Ad Christgau – Ein Kritiker, den ich nicht mehr ernstnehmen kann, seit er mir allen Ernstes mitteilte, er habe Ende der Sixties aufgehört, Singles wahrzunehmen, denn – wait for it! – es gebe davon einfach zu viele. Mein Verdikt: D+
Ad Penman – Sehr clever, had a way with words (and puns), bot also unterhaltsame Lektüre, doch hatte ich auch zu seiner besten Zeit nie das Gefühl, er wäre mir voraus, ich könne etwas von ihm lernen. A little pretentious, too.
Ad Morley – Wirklich? In den 70ern allenfalls, ähnlich wie Tony Parsons. Danach waren beide upwardly mobile, ließen sich vor Karren spannen, ihre Schreibe wurde gesamtgesellschaftlicher, verlor an Konkretion. Morleys Part beim Fabrizieren von Frankie Goes To Fuckin‘ Hollywood macht ihn mir zudem nicht gerade sympathisch.
Ad MacDonald – Armer Kerl. Ich mochte ihn als Stimme der Vernunft beim NME, bevor er zum Beatles-Fex wurde, Religion abonnierte (Sufi oder sowas), schließlich zum Headcase mutierte und endete wie Syd Barrett. Guter, verlässlicher Schreiber trotzdem, zumindest in den Wirren von 1977 ff.
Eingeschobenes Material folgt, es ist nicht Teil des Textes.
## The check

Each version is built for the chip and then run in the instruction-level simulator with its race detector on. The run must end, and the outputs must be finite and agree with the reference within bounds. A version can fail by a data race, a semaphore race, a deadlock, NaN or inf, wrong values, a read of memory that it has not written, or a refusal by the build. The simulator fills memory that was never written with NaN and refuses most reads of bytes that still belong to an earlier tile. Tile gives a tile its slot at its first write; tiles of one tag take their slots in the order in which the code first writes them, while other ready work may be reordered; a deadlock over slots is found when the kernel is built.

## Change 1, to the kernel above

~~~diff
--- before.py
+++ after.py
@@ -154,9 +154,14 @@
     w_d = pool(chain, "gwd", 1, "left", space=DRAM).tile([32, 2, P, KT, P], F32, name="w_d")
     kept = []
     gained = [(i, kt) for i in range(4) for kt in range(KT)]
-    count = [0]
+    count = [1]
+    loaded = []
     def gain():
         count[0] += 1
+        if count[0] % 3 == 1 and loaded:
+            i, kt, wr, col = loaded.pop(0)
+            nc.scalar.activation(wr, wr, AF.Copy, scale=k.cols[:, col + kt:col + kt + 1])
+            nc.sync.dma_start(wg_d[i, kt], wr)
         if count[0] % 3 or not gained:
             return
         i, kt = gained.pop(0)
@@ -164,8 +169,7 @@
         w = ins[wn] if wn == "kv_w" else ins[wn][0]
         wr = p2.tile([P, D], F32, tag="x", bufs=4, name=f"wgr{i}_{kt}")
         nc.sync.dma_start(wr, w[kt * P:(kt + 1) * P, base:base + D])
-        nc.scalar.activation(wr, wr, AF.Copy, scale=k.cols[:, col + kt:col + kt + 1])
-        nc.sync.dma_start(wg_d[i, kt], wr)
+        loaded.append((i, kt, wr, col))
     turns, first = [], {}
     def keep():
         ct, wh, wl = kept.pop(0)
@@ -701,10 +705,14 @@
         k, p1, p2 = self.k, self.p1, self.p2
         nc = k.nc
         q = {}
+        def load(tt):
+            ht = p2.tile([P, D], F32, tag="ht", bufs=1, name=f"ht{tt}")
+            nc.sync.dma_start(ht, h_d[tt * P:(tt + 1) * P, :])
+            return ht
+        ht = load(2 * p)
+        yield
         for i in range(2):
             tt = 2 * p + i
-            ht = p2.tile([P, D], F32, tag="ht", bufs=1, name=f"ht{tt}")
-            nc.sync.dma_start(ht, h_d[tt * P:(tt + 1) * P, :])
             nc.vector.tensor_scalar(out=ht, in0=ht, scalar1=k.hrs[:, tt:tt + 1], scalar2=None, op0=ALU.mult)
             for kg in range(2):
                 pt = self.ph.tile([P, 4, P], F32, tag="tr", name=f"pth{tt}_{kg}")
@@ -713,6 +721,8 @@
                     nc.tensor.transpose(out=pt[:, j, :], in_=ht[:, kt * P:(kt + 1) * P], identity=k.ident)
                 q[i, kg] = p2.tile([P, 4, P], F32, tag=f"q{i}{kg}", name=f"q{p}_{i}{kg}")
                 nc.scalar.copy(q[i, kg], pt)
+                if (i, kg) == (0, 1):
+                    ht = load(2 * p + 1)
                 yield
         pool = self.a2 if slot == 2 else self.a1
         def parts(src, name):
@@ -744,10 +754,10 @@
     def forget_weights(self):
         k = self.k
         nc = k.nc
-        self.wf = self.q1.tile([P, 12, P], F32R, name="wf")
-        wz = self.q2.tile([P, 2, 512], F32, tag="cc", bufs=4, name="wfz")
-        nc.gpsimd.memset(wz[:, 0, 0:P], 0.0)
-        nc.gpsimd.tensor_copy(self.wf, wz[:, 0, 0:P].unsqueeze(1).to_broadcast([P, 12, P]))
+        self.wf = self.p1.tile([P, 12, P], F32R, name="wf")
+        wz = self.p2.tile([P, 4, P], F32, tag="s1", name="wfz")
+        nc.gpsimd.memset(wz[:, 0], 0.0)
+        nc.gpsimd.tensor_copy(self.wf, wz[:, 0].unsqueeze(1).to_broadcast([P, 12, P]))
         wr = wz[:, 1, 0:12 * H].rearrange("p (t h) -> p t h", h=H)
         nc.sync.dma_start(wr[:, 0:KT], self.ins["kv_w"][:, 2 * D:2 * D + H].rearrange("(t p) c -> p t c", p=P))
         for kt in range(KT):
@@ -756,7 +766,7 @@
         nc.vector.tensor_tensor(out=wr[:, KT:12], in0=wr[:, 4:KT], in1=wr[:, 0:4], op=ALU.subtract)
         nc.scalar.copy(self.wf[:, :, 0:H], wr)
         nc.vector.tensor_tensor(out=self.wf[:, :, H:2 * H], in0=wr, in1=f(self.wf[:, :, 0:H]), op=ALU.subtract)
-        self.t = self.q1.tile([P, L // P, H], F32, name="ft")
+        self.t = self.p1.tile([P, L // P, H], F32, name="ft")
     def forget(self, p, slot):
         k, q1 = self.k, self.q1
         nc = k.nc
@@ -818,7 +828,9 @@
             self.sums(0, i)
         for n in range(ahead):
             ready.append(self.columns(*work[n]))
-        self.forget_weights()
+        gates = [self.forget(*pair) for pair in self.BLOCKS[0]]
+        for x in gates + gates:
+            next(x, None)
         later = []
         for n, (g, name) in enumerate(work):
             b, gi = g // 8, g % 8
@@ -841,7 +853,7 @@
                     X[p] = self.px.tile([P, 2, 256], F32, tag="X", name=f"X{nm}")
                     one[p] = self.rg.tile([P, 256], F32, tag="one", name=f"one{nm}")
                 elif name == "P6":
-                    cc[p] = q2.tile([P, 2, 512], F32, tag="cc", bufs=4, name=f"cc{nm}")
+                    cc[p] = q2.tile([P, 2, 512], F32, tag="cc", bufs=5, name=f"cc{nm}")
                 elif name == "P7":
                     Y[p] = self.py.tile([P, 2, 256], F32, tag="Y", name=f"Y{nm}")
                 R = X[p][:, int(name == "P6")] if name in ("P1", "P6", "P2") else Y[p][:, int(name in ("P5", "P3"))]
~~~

Ad Coley – Absolut! Right attitude, no nonsense, straight to the heart. War der beste Mann beim „NY Rocker“, ist aber derzeit wohl mit anderem als music writing beschäftigt. Ab und zu taucht er noch in „Wire“ auf, sonst lese ich selten etwas von ihm, leider.
Ad Toop – Nope, I don’t think so. Was ich von ihm kenne, ist gut geschrieben, aber so verdammt ausgewogen. Ich schätze durchaus sein Fachwissen, mit seinen musikalischen Vorlieben freilich weiß ich meist nicht viel anzufangen. Südsudanesische Schamanenmusik? Gimme a fuckin‘ break.

Now? Dies ist nicht die Zeit für Musikkritik, so viel ist sicher. Jeder Idiot meint, er wisse hinreichend bescheid. And Google’s just a click away, click away (zur Melodie von „Gimme Shelter“).